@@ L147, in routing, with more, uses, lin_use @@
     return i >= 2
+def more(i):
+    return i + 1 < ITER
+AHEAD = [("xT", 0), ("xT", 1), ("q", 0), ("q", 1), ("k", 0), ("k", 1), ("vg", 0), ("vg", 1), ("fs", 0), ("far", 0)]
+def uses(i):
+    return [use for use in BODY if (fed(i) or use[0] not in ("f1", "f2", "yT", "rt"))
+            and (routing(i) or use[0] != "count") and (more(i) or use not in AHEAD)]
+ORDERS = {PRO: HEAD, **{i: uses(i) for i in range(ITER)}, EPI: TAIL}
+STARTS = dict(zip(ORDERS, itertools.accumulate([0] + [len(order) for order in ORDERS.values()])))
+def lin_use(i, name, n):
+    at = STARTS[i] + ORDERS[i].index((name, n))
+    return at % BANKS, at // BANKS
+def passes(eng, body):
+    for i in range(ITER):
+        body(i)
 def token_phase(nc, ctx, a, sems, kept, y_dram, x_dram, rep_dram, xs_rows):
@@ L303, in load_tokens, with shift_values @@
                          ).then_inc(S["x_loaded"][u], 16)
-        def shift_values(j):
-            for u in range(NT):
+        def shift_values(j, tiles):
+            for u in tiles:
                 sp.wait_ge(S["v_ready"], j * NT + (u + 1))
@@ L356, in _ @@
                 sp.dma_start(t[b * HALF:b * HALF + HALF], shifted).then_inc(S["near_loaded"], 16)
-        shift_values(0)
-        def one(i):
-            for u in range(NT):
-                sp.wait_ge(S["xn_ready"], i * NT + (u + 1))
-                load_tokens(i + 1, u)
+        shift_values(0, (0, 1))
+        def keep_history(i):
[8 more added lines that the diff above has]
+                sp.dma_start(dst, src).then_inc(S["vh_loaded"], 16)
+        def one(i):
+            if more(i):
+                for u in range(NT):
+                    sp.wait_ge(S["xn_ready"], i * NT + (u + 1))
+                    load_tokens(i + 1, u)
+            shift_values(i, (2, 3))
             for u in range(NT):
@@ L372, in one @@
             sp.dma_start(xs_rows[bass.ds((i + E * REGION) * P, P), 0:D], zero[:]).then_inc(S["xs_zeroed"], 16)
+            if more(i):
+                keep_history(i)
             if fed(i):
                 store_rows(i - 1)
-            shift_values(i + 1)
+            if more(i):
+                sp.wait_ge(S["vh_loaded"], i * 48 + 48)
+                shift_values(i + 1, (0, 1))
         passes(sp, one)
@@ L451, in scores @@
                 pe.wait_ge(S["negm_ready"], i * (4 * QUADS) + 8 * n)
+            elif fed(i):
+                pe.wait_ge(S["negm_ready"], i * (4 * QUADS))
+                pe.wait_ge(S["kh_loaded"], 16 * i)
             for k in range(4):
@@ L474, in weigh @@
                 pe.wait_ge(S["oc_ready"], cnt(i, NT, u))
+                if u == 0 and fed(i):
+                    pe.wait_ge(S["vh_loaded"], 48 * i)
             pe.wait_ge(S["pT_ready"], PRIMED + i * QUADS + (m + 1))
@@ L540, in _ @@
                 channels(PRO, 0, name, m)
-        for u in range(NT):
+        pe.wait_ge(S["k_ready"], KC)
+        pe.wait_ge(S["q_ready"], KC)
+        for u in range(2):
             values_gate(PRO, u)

-=-=-=-=-

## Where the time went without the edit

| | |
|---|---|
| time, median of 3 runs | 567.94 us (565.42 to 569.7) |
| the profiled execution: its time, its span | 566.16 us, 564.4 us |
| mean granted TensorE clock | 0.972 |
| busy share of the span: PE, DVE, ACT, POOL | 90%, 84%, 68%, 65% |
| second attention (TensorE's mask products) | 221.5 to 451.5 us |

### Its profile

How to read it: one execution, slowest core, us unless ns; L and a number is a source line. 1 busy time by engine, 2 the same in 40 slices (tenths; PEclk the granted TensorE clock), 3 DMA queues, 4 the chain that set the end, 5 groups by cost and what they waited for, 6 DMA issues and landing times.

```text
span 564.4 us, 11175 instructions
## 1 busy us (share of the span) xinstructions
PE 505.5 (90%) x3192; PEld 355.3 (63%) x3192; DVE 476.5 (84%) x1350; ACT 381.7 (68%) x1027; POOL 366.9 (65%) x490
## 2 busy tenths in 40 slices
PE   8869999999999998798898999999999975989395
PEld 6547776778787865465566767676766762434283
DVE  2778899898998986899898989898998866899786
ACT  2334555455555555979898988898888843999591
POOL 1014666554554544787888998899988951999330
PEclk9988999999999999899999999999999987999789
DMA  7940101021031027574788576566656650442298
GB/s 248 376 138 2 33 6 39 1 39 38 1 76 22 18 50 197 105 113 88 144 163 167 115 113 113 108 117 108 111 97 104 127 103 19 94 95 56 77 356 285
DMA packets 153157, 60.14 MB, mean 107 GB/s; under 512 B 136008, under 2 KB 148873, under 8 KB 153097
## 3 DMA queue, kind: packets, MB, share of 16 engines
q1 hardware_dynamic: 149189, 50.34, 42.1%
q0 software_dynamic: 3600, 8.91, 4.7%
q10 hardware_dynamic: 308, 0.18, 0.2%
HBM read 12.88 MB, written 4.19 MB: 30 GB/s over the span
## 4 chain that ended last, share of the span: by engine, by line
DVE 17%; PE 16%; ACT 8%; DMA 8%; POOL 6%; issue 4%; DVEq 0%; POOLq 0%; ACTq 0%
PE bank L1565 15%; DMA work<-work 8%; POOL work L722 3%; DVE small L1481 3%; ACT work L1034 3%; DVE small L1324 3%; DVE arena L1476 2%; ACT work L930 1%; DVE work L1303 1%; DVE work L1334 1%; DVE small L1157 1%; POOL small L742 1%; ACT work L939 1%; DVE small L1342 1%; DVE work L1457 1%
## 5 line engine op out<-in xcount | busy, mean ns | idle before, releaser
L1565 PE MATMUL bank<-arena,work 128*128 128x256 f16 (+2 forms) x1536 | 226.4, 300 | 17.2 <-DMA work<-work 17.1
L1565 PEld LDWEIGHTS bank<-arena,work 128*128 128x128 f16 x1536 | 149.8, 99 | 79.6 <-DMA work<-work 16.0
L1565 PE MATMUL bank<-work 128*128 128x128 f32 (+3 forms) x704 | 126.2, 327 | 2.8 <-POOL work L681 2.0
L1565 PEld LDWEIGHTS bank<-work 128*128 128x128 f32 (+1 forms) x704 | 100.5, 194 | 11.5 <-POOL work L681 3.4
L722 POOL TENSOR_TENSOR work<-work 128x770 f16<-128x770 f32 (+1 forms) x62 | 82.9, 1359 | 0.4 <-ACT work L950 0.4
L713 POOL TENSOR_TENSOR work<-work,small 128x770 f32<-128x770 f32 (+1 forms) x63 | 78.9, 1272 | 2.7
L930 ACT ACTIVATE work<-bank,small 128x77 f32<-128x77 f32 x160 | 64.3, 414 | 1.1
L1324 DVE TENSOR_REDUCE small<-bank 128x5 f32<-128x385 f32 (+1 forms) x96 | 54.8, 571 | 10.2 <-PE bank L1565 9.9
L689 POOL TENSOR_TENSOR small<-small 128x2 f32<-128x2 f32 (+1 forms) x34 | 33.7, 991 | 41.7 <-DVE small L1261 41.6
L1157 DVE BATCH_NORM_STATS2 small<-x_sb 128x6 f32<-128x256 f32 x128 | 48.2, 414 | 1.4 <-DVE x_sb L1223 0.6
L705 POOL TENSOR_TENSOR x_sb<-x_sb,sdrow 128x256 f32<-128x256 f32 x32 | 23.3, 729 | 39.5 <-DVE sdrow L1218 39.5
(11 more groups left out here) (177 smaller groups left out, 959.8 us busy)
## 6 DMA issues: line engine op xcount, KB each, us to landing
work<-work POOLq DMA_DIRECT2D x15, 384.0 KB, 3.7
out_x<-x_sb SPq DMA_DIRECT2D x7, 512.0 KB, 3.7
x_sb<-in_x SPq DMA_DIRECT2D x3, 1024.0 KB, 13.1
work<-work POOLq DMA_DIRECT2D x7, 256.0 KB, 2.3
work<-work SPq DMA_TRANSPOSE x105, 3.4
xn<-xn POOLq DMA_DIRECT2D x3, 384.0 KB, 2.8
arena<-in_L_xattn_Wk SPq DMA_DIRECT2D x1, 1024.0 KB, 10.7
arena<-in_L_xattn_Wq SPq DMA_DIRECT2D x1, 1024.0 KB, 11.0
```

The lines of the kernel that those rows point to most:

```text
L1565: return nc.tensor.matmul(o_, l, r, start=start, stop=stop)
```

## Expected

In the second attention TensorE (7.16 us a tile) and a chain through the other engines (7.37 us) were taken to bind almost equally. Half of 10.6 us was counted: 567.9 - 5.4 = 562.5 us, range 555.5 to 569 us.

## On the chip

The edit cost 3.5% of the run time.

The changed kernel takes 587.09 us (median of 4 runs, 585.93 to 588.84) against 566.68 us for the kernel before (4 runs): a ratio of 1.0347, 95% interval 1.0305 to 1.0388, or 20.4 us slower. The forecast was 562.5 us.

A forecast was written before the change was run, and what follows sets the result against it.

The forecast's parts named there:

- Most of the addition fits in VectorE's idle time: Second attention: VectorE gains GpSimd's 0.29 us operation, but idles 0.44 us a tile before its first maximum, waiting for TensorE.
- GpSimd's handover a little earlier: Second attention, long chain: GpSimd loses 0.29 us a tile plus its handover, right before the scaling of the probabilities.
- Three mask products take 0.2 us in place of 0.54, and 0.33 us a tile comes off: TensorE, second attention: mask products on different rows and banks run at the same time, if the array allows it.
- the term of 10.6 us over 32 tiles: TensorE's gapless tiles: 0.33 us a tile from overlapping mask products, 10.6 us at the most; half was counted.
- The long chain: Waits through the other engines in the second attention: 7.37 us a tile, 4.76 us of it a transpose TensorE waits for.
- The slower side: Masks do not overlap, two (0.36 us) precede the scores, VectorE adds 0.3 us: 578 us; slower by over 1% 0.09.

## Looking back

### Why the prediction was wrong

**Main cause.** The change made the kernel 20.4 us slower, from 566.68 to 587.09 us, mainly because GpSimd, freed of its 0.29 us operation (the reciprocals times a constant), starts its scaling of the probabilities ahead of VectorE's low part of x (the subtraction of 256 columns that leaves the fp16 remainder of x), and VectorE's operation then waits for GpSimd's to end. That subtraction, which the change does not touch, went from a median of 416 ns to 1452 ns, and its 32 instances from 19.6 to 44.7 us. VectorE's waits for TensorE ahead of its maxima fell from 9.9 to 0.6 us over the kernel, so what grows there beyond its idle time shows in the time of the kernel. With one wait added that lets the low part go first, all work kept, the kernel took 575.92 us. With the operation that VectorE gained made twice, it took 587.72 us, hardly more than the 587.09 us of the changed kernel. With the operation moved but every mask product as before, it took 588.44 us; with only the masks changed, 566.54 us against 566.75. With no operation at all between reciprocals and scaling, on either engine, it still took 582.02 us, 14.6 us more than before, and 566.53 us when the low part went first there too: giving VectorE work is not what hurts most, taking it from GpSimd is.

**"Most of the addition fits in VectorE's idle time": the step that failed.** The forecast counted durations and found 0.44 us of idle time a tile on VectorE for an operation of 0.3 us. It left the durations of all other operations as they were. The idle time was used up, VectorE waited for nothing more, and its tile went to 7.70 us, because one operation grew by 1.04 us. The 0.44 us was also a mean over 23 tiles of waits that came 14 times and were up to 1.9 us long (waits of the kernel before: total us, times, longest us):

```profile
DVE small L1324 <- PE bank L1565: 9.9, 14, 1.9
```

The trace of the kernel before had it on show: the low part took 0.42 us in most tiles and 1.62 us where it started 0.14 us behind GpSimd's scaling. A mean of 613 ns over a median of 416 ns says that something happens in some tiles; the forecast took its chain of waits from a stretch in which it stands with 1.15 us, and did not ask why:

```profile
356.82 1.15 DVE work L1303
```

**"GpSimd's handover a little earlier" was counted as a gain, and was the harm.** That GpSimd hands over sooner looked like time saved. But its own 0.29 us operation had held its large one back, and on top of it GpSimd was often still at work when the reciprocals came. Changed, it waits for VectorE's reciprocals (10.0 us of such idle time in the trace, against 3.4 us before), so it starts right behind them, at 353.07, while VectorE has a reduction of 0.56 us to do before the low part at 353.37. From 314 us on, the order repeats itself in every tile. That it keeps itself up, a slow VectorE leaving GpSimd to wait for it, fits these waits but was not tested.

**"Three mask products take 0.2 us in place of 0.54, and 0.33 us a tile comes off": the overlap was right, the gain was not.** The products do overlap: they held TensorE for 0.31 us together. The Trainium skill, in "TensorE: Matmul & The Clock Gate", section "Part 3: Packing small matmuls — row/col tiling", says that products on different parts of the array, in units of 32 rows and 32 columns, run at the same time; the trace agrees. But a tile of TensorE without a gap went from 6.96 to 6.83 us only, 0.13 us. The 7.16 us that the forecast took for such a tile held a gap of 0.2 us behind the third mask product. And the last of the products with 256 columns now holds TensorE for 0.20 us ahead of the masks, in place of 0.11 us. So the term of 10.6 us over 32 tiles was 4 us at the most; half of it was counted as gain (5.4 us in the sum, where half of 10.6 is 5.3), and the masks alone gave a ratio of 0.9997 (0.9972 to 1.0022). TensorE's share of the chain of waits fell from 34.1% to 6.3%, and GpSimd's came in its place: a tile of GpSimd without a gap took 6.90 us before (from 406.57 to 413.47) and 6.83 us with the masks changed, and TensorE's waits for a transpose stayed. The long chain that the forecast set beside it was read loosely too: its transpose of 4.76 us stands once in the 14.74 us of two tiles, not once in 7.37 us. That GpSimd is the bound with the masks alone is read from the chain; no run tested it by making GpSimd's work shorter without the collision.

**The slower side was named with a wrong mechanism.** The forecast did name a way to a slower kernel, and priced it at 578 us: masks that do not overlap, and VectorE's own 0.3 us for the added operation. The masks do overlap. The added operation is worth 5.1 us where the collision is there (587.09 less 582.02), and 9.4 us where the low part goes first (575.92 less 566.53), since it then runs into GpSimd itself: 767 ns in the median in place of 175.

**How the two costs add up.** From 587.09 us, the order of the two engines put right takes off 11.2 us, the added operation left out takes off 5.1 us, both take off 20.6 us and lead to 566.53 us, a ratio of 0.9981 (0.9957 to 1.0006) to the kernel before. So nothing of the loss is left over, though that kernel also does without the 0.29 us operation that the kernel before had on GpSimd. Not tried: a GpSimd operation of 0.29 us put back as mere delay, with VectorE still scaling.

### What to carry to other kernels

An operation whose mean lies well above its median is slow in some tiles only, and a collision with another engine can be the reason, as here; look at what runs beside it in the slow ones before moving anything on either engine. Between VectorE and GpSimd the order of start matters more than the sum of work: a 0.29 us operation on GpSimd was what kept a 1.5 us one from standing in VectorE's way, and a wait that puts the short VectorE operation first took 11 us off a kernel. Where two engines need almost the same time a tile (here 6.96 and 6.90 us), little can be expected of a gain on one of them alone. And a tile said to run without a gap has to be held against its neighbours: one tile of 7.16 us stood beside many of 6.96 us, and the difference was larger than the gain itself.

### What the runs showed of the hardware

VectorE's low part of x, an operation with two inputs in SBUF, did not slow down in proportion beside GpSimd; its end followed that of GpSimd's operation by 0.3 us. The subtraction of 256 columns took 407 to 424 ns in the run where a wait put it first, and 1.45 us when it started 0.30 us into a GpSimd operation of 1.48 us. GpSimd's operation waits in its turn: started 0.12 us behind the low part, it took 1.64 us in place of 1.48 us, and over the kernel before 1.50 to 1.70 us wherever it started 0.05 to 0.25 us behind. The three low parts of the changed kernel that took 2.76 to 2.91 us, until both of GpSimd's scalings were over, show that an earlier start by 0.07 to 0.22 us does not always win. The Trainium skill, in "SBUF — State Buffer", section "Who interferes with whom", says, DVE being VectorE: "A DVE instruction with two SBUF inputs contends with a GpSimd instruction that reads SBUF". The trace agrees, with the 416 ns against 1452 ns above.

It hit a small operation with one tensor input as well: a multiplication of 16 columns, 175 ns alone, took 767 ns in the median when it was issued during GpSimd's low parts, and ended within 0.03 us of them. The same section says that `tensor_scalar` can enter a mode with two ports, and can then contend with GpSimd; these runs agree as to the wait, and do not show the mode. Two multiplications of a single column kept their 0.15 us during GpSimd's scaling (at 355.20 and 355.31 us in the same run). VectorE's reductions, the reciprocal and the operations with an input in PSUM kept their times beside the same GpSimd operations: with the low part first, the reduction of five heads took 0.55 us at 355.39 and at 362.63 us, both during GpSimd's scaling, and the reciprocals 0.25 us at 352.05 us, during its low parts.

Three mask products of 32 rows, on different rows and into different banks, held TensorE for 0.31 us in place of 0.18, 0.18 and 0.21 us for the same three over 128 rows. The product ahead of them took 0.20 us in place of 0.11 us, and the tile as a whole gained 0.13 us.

-=-=-=-=-

**PROBLEM TO WORK ON:** Using the entries above, give back exactly the line containing "order in ORDERS.values()])))", the line containing "with shift_values @@", and every line between them, and nothing else.

**RESULT:**
+STARTS = dict(zip(ORDERS, itertools.accumulate([0] + [len(order) for order in ORDERS.values()])))
+def lin_use(i, name, n):
+    at = STARTS[i] + ORDERS[i].index((name, n))
+    return at % BANKS, at // BANKS
+def passes(eng, body):
+    for i in range(ITER):
+        body(i)
 def token_phase(nc, ctx, a, sems, kept, y_dram, x_dram, rep_dram, xs_rows):
@@ L303, in load_tokens, with shift_values @@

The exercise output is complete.